For instance, why does R use <- instead of = for assignment? Because initial versions (of S) predate C -- developed down the hall -- the language that first introduced = for assignment.
The "not a real language" critique often comes from those without any knowledge of Scheme; "real" languages are like C# or Java, and maybe Python, even though the lisp-like properties of Python are not so much appreciated. As C# and Java have gotten more functional aspects over the years, I've seen less and less of the "not a real language" criticism.
There's really not much Lisp/Scheme left in R these days.
Function arguments/environments are still pairlists: a type of cons cell.
You can manipulate the parameters to a function as symbols before you evaluate them. This is useful — many very good R libraries all make heavy use of it — and certainly very interesting. Lispers probably know it as quote/antiquote.
I suppose we could also point that, much like most Lisps, R gives you plenty of object systems to choose from...

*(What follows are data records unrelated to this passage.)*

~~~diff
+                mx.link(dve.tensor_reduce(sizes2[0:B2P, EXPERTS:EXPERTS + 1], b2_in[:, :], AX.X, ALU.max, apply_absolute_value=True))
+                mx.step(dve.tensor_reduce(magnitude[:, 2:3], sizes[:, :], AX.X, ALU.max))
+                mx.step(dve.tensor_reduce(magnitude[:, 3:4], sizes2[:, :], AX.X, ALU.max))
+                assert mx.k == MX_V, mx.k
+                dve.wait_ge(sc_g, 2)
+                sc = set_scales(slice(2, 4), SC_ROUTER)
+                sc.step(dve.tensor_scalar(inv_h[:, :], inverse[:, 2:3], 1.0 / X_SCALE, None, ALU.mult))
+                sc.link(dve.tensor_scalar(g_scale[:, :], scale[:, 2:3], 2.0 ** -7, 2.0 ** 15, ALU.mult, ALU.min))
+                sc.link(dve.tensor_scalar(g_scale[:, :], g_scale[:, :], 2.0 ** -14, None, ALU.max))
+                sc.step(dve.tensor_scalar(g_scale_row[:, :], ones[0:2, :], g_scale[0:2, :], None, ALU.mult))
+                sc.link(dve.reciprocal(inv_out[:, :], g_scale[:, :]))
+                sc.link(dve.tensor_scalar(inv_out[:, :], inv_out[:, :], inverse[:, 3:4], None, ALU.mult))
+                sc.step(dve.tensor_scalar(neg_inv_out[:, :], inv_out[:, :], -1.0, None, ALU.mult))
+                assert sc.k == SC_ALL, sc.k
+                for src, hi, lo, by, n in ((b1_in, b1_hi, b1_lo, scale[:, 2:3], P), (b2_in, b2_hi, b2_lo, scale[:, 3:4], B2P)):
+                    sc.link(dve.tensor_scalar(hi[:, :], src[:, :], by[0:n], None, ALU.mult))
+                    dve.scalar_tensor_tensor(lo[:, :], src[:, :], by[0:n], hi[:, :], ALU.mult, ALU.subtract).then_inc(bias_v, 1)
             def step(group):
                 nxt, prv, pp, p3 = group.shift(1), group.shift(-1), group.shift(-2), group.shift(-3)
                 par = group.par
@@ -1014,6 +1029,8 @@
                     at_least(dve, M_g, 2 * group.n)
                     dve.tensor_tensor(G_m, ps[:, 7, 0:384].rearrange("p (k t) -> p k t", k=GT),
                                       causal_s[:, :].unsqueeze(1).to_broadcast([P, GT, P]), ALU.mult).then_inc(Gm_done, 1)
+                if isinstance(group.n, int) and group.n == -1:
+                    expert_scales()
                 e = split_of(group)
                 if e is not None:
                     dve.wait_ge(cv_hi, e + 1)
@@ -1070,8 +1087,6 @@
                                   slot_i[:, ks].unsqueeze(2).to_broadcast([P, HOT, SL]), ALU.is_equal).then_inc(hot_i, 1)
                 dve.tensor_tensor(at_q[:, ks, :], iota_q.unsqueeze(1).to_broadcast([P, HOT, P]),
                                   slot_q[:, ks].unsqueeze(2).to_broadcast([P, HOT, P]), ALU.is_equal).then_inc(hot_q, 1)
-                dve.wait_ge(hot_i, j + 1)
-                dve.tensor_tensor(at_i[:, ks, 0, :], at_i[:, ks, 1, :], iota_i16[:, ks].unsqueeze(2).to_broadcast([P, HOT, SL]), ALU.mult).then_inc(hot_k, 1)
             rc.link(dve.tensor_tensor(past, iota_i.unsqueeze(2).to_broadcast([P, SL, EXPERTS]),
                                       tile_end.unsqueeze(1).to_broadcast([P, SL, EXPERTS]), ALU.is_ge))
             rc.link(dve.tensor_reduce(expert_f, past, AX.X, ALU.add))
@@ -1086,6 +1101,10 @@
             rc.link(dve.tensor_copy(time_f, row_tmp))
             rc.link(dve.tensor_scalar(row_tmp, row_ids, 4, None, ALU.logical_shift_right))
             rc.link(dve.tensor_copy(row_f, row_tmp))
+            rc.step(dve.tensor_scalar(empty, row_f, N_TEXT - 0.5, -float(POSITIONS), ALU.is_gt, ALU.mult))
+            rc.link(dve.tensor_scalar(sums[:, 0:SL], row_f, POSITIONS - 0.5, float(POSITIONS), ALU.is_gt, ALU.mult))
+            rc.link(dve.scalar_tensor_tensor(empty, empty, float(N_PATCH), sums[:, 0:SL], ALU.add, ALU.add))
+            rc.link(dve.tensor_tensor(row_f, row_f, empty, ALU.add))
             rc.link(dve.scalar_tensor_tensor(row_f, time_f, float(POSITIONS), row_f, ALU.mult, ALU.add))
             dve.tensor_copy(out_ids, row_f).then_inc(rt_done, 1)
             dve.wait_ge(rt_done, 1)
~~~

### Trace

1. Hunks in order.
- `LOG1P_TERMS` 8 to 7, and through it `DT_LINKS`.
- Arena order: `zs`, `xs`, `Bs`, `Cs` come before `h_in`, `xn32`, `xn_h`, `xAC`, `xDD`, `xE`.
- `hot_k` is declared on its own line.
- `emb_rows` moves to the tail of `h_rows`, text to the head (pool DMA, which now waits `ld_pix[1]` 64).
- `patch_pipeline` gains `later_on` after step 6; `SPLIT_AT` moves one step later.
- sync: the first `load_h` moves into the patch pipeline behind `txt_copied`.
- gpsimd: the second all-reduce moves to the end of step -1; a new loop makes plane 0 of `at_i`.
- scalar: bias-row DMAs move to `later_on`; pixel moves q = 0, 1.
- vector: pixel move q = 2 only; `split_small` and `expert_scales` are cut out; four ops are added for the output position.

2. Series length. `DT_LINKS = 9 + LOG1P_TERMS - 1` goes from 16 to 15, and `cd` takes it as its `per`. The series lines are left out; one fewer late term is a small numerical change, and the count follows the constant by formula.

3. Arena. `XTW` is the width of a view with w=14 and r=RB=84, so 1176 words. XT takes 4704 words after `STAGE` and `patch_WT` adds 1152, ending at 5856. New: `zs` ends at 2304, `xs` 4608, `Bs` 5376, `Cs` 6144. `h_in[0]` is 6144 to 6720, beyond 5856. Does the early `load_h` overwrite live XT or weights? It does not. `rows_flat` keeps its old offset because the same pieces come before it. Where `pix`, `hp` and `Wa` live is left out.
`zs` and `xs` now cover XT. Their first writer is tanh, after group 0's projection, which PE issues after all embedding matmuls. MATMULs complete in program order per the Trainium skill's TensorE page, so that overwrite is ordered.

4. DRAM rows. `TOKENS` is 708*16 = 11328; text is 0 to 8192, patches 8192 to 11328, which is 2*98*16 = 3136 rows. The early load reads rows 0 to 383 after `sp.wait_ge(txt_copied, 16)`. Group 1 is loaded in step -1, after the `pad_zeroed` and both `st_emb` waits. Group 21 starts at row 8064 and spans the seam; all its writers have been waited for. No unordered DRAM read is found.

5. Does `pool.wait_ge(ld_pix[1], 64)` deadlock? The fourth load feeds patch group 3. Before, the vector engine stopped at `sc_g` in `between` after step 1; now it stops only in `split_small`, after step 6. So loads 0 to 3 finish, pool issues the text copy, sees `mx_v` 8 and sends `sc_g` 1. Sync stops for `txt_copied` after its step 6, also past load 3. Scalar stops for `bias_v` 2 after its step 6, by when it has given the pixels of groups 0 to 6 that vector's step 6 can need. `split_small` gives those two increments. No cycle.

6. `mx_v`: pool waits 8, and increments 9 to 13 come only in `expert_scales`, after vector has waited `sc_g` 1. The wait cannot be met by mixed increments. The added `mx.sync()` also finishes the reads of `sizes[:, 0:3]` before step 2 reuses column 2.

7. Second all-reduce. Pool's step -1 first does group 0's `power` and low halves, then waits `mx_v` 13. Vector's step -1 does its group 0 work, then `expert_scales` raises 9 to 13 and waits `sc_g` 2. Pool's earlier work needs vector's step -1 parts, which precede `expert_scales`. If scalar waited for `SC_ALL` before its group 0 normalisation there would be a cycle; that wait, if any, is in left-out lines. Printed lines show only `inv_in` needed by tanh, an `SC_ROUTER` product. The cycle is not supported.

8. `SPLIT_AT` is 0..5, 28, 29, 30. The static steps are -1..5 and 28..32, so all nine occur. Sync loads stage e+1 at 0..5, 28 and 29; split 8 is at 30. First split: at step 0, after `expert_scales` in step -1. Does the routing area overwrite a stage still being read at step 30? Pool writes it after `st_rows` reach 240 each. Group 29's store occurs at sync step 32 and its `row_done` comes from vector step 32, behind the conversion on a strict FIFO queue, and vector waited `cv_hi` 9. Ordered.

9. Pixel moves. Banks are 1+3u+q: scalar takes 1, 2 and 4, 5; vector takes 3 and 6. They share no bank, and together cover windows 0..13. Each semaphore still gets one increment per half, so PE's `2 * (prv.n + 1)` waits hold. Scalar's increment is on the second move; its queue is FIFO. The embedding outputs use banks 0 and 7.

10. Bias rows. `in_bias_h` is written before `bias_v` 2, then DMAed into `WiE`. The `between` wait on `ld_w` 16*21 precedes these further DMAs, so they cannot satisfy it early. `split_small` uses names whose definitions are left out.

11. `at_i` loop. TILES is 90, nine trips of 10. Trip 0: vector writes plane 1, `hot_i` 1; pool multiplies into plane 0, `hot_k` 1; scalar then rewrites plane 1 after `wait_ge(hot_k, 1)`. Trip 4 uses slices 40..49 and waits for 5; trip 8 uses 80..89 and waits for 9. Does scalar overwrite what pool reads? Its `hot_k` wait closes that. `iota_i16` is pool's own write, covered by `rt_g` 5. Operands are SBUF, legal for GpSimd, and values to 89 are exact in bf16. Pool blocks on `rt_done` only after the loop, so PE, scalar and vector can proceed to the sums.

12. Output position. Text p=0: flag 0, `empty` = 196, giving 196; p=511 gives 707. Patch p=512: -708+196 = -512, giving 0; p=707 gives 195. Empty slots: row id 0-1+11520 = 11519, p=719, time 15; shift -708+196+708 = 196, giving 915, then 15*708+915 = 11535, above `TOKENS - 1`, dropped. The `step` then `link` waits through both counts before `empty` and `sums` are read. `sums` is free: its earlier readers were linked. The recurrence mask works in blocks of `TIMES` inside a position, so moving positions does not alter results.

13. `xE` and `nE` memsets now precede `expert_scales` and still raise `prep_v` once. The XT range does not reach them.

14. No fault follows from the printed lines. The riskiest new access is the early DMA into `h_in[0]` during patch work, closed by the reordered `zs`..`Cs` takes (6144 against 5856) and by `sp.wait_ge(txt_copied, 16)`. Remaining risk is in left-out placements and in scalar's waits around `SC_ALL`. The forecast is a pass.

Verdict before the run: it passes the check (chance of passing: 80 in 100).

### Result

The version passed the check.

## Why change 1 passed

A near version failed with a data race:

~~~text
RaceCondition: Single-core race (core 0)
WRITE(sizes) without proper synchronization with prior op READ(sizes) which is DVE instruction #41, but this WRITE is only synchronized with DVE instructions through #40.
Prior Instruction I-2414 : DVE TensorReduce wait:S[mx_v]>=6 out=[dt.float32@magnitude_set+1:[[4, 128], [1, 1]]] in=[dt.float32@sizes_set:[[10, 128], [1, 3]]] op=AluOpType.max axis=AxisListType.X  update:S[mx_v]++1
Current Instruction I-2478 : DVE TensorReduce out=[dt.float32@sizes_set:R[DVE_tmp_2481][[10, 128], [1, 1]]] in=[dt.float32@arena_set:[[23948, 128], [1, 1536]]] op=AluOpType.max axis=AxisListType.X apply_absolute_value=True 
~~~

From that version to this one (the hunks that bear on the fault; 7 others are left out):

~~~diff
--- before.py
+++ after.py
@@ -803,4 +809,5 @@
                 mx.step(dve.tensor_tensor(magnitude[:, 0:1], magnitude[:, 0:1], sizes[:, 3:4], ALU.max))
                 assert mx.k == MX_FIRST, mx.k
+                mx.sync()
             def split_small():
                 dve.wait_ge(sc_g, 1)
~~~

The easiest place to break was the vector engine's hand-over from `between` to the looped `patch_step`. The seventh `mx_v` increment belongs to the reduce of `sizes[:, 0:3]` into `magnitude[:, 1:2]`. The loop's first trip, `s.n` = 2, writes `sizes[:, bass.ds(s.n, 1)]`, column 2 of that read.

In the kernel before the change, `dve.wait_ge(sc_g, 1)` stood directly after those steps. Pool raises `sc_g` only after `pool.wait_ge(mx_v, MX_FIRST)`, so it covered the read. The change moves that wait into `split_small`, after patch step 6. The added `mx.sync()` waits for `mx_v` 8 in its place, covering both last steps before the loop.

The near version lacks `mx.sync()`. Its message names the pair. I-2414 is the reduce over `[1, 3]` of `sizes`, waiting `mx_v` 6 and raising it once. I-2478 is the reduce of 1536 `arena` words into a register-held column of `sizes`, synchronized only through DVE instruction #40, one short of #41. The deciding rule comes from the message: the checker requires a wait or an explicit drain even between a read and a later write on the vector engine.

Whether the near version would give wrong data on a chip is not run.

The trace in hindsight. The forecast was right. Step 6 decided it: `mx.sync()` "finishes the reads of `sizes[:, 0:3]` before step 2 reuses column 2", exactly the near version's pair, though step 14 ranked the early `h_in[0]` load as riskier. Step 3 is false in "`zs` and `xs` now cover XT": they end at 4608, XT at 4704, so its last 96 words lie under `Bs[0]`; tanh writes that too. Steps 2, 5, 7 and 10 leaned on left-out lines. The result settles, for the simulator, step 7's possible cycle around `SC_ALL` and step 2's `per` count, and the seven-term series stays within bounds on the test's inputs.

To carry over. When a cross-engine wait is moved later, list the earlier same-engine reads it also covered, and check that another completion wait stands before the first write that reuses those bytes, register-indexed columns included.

And that's about it for R-as-a-Lisp.
It's also a really bad language for working with tree-structured data, something Lisps normally excel at.
I agree; which is why I generally get confused when I see that criticism. This is only an assumption though; maybe its just a vocal minority that don't like R or I only notice the negative comments. Who knows
For what it’s worth, I am a JavaScript programmer and I feel like HN shits on JS All. The. Time. Some people just like to shit on languages.

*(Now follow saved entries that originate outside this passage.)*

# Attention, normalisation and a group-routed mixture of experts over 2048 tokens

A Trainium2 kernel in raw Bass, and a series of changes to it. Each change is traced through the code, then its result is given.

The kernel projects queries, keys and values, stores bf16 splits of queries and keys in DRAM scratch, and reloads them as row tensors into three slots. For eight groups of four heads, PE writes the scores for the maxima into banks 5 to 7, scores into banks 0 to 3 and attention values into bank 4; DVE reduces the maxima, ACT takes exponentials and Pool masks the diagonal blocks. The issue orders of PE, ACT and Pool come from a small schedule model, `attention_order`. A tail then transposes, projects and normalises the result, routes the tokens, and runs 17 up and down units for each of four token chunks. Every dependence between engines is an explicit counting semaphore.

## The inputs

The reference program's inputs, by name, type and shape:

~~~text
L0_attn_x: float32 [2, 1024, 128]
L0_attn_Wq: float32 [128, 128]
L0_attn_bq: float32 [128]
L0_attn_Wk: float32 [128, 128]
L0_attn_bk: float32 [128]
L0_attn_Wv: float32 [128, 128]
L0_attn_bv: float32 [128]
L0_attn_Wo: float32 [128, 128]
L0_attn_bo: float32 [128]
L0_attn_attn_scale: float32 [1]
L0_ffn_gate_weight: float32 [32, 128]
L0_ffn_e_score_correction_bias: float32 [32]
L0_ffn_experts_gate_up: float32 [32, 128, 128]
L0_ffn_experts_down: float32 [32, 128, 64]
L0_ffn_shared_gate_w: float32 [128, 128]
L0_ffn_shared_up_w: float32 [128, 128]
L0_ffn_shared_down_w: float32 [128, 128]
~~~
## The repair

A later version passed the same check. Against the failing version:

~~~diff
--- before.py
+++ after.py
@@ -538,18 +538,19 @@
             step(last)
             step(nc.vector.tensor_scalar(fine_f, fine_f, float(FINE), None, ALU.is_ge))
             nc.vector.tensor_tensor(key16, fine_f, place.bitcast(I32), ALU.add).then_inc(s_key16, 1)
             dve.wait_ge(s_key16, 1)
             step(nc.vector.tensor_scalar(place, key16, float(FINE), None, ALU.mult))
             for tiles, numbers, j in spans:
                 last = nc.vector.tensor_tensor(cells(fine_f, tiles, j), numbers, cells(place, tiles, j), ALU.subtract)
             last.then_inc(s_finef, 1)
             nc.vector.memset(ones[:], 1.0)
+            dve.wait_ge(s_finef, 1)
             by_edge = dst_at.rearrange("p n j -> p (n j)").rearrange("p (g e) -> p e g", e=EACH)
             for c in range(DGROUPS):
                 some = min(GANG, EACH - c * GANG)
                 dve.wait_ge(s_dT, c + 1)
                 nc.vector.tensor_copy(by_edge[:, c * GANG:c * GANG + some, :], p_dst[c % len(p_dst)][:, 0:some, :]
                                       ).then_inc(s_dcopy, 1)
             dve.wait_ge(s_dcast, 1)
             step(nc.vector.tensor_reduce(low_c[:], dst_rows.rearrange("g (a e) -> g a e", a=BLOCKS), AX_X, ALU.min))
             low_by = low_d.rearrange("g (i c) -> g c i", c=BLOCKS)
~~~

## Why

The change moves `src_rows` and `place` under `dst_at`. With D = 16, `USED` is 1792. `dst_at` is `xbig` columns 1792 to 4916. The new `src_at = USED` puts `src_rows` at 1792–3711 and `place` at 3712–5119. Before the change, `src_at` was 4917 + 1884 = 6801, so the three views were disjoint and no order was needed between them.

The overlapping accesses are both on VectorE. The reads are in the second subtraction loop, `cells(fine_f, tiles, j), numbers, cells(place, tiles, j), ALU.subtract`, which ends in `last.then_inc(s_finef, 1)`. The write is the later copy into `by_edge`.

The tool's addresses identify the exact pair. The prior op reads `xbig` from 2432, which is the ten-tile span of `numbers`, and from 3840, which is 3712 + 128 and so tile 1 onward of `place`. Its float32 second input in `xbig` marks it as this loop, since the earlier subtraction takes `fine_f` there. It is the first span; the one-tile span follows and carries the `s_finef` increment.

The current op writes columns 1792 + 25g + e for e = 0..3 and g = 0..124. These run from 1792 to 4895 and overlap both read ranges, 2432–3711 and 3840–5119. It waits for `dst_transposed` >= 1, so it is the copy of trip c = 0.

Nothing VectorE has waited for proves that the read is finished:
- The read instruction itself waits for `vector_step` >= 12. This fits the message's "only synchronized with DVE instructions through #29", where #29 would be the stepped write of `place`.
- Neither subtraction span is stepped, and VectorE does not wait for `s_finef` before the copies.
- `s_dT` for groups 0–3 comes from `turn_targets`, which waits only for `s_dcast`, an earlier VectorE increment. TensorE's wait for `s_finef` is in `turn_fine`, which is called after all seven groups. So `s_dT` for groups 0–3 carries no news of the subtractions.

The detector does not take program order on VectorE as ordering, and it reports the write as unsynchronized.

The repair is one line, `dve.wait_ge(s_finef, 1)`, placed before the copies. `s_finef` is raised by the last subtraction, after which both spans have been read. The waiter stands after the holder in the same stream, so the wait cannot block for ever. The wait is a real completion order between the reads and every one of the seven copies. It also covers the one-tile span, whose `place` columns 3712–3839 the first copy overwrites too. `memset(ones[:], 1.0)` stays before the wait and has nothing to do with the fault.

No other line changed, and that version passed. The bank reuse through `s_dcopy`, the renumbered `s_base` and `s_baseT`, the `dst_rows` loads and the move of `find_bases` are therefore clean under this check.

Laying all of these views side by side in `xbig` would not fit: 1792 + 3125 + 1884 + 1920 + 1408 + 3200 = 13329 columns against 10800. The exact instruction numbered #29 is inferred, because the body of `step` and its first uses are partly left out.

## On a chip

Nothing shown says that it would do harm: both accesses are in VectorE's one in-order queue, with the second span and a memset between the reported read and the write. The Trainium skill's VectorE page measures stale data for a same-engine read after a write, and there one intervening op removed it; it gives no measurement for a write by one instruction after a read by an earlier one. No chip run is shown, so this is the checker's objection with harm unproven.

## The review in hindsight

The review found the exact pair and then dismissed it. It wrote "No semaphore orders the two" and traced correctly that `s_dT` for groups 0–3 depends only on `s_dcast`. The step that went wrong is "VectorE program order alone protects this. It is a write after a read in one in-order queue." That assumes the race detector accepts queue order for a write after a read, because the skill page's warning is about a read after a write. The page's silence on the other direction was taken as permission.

I think it’s just insecurity. They worry a lot about whether they’re a good enough developer, so they try hard to be on the “most advanced” platform they can figure out, and then need to talk down to the other platforms.

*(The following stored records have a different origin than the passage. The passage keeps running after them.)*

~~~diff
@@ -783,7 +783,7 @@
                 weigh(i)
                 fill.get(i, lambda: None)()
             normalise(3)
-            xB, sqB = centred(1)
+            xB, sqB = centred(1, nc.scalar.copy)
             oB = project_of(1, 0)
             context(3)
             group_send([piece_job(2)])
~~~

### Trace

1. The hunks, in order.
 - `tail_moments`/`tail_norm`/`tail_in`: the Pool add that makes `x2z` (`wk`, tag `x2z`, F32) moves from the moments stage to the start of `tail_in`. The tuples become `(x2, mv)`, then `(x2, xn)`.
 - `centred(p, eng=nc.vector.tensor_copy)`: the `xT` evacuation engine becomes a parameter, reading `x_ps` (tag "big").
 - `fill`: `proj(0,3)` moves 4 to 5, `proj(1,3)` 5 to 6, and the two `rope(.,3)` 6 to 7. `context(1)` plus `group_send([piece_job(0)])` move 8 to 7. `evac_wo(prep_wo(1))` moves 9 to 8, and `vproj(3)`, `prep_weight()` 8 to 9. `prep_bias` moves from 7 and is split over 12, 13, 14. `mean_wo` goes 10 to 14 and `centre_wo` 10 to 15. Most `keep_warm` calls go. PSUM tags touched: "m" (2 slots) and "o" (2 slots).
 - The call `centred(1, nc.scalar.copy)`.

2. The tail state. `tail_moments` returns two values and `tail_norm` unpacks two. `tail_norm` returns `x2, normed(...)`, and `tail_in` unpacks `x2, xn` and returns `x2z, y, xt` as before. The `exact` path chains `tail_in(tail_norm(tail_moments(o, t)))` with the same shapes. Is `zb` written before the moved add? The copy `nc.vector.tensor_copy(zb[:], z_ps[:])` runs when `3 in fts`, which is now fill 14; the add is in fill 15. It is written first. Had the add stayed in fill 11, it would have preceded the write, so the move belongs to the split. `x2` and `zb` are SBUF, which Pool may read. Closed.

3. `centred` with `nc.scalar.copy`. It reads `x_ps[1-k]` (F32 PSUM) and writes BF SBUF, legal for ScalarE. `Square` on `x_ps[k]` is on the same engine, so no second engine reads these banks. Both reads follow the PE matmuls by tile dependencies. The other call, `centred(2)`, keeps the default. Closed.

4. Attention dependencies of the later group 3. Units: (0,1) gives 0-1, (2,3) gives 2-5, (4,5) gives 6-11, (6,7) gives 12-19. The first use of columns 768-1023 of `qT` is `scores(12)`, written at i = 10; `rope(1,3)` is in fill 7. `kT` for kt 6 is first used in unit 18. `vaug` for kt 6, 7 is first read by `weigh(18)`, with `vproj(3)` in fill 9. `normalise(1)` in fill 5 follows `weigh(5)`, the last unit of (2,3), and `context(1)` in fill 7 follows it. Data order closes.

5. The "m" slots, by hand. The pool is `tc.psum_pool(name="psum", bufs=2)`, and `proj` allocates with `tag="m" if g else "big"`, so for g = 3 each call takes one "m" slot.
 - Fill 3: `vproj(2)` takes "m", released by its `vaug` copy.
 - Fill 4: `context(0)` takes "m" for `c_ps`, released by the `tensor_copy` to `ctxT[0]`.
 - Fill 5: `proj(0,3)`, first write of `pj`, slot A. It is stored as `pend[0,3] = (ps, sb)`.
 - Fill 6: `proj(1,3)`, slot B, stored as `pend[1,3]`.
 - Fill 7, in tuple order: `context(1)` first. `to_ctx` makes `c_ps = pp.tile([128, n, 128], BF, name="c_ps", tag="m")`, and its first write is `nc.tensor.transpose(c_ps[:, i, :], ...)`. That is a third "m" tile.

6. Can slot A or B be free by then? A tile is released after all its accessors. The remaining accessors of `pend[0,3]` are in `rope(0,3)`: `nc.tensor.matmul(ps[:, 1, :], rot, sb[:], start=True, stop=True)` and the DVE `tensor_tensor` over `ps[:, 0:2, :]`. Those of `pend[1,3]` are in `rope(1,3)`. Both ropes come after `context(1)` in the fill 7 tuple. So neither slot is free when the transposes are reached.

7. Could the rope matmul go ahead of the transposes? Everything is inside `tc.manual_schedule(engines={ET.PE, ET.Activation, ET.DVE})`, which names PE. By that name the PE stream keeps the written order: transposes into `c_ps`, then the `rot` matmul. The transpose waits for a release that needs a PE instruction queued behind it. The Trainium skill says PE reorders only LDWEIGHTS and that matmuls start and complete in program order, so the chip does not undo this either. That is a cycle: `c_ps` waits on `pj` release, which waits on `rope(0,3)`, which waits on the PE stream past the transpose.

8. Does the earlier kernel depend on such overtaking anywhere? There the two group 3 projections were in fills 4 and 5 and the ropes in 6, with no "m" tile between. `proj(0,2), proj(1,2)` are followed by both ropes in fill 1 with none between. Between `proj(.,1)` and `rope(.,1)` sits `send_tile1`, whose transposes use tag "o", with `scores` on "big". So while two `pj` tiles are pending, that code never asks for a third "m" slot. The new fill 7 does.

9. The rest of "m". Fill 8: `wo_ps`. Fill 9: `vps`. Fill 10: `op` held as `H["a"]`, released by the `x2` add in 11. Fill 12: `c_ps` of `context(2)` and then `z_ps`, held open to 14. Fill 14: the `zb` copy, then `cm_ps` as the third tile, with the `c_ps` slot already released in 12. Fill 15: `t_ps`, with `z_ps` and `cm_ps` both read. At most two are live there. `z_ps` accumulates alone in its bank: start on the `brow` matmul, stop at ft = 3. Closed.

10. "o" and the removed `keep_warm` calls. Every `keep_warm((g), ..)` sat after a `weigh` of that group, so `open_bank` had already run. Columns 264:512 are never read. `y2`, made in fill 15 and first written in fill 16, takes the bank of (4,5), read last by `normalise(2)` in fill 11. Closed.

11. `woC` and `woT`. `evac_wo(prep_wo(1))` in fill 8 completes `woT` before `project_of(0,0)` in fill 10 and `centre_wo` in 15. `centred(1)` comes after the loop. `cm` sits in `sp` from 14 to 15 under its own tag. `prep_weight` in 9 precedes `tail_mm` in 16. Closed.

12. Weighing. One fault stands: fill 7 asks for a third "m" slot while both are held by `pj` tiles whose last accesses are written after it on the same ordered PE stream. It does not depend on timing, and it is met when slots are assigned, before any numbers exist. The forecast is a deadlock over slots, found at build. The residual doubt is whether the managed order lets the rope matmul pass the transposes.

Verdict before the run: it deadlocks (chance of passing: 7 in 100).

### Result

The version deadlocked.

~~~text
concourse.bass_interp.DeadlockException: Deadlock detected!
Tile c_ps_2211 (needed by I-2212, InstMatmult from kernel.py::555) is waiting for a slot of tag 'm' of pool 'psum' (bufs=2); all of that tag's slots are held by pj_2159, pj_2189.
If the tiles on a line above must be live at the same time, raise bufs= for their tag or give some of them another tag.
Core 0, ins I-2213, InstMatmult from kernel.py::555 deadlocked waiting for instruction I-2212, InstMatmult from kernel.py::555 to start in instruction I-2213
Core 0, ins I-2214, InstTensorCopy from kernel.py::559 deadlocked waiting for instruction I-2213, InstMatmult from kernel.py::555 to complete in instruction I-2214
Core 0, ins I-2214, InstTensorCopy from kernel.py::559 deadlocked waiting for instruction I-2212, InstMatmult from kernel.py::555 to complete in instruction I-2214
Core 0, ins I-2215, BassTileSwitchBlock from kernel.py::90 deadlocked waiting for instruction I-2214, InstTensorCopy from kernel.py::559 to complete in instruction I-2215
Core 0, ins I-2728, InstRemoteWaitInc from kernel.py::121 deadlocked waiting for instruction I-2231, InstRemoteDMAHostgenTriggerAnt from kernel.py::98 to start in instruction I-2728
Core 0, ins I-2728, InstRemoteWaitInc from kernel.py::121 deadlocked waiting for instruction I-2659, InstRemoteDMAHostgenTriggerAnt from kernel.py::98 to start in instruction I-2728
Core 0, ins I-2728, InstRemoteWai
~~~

Secure, talented, older developers, in my experience, tend to be open to whatever technology is most appropriate. They have confidence in their ability to learn new things. And see the good traits of any tech, as well as the bad one—a necessary skill if you’re going to be the kind of developer who can make traction in any situation.
The platform fetishists can only really work from inside their special tower.
The last time I tried putting a REST API in front of my predictive model, I used plumbr. I also then learned that the R runtime was single threaded, so that only 1 request could be processed at a time. I don’t know how you can overcome this, and it makes things significantly difficult to put into a real production environment.
I’m sure someone will chime in that there are different runtimes, like Microsoft’s (does this run on MacOS? If not, how can I use it to develop and test on my laptop) or some expensive RStudio solution.
The fact is you have none of those problems in e.g., Python. Although I would prefer to use Caret for many predictive modeling tasks, it is non-trivial to take the R runtime to production. That was what I walked away with.
- is based on scheme, a HN favourite;
- integrates very well with C++ through RCpp allowing you to do whatever you want. 9/10 times someone already went through the trouble for you.